Living with Rheumatoid Arthritis
Rheumatoid arthritis is a debilitating disease that affects millions of Americans. Although there is no cure for rheumatoid arthritis, there are things you can do to make living with the disease bearable.
The signature symptom of rheumatoid arthritis is pain. It's possible to manage pain effectively using over-the-counter pain medications, but be sure to speak with your health practitioner to design a safe and effective pain management program.
Another symptom commonly experienced by rheumatoid arthritis sufferers is fatigue. There are several steps you can take to reduce fatigue.
- Get plenty of rest. This doesn't mean just getting enough sleep at night. You might also need to lay down and rest for several 10 or 15 minute periods throughout the day.
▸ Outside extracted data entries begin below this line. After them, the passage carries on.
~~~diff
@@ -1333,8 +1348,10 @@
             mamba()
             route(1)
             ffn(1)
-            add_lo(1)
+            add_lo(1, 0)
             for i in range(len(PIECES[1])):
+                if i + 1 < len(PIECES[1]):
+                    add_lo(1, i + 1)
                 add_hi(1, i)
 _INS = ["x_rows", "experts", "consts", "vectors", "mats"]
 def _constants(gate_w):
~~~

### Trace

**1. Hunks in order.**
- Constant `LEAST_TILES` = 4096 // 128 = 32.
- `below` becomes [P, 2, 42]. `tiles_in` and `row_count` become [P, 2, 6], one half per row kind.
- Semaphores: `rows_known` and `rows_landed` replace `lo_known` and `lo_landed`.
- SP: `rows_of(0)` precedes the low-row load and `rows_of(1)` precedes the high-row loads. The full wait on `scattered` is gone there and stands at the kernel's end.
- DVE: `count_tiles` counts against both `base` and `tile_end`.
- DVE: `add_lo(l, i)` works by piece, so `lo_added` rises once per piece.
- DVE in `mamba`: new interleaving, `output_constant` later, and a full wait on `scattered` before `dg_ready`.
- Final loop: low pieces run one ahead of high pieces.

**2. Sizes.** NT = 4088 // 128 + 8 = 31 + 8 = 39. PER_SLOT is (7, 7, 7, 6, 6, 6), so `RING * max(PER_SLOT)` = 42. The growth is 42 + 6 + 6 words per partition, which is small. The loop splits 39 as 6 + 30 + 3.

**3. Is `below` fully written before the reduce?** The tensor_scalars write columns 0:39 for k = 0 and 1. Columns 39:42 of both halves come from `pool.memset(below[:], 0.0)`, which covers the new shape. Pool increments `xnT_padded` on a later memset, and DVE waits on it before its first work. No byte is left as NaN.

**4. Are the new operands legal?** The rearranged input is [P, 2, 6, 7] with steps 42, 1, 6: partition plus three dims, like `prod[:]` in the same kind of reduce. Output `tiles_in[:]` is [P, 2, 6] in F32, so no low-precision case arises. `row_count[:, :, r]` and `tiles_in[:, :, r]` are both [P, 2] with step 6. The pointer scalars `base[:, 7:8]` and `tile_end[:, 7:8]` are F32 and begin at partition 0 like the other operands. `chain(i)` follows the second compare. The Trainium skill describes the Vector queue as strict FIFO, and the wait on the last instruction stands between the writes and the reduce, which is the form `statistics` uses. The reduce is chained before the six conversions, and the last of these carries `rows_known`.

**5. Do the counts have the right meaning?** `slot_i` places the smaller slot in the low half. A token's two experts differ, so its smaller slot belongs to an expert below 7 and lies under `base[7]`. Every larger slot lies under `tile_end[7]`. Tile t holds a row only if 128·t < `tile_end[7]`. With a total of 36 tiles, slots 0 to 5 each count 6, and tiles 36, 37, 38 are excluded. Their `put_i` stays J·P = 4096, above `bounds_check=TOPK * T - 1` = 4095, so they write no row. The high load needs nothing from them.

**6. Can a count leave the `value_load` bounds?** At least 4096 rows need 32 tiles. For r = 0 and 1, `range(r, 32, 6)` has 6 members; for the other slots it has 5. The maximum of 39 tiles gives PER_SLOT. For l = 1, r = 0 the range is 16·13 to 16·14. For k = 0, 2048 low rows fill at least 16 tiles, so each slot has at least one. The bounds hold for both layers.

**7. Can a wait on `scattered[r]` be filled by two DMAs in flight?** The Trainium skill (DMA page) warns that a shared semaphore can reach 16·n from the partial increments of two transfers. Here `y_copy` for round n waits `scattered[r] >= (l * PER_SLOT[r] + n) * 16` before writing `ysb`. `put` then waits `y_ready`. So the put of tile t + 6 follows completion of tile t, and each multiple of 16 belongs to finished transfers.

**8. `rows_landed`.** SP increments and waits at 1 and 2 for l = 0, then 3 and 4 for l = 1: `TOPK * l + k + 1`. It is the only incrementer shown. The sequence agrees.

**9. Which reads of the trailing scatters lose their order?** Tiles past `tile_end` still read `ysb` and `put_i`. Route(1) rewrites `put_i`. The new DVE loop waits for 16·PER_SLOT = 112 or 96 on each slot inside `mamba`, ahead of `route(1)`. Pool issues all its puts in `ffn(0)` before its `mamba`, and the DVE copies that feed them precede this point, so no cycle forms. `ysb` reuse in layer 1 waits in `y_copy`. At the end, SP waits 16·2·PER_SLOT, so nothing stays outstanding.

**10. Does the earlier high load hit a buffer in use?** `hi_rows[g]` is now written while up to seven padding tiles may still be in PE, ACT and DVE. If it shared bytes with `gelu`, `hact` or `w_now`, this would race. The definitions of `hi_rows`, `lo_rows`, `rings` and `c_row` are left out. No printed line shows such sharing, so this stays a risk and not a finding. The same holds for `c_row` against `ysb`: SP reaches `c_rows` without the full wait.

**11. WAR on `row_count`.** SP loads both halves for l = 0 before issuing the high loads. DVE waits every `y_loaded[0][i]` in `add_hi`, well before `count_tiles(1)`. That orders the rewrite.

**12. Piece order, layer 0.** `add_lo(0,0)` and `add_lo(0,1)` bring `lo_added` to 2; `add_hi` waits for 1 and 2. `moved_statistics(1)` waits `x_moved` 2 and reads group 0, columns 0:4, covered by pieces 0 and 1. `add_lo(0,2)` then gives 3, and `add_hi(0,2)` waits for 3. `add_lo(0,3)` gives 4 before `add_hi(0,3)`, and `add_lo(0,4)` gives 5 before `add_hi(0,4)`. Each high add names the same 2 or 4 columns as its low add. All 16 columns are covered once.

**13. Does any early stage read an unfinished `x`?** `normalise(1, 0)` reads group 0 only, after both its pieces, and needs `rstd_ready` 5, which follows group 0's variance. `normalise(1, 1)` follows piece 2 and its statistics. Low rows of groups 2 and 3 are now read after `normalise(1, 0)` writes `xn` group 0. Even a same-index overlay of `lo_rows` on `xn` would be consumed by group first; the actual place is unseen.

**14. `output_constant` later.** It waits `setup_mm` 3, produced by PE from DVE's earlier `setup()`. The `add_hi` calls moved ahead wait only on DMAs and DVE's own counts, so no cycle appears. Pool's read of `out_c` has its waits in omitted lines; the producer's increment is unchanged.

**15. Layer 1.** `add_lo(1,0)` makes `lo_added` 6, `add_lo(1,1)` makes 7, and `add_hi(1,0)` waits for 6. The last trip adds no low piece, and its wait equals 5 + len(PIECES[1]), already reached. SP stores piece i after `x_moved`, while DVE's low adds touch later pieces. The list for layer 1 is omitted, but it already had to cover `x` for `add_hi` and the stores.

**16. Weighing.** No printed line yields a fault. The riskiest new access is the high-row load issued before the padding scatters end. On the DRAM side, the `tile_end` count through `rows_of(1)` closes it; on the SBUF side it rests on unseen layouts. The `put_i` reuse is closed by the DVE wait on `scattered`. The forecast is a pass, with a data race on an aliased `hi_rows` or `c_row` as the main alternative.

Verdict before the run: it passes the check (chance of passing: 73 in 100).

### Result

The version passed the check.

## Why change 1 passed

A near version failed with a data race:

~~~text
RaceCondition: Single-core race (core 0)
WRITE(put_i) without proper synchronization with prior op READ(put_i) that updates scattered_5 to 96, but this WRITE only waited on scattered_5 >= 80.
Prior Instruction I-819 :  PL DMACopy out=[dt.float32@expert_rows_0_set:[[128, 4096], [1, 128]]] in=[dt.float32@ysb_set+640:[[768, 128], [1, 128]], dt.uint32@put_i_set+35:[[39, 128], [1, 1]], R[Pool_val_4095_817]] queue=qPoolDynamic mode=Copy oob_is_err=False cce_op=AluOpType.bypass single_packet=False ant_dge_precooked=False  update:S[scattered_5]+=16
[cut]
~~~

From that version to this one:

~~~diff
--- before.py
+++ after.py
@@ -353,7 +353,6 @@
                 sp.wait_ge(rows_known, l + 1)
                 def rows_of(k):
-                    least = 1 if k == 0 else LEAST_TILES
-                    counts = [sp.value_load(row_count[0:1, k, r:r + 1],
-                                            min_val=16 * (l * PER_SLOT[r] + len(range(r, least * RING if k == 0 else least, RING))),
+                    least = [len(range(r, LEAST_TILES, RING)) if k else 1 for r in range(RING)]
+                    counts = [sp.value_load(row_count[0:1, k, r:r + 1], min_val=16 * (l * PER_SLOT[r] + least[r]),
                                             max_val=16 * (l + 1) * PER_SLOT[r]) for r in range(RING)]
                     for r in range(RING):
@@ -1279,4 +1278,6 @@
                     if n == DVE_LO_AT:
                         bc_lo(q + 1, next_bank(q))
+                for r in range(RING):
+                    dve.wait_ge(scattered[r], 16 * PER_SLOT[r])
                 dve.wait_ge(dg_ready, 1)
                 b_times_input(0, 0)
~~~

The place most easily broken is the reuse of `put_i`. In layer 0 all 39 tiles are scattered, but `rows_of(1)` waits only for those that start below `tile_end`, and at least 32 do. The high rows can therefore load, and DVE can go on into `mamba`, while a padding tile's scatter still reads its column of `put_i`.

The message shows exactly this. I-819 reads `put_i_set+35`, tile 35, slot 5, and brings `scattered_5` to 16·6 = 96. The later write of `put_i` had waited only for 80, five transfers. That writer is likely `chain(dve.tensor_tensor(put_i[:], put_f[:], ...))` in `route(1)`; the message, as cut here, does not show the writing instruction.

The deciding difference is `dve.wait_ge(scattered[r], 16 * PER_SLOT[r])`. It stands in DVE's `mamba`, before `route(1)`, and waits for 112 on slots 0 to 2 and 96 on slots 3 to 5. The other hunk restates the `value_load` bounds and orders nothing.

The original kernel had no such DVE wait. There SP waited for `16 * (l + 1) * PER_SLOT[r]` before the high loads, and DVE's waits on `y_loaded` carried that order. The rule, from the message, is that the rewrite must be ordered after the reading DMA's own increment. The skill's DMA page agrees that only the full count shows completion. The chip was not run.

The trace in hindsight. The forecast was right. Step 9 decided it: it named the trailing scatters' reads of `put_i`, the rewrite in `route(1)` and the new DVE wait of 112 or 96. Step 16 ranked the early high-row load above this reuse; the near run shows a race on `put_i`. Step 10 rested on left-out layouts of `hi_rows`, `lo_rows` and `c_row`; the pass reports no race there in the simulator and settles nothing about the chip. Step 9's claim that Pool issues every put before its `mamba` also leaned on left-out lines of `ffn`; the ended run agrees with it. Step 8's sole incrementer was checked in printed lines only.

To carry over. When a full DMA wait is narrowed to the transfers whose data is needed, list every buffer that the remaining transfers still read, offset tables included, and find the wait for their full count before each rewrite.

- However, don't rest too much. Inactivity can make your joints more stiff.
- Don't get overtired. Be sure to schedule rest time during the day.
- Try not to worry too much about tasks like housework. You may not be able to do the same amount of housework as you used to. Have someone else perform these tasks for you.
A healthy balanced diet can help rheumatoid arthritis sufferers. Avoid excess:
- Make sure to get enough:
- Complex carbohydrates
- Fish and other foods rich in omega 3 fatty acids
- Vitamin D
Since people with rheumatoid arthritis are more prone to developing osteoporosis, getting enough vitamin D and calcium is vital to protect your bone health. You may also want to pursue natural healing methods to help alleviate your rheumatoid arthritis.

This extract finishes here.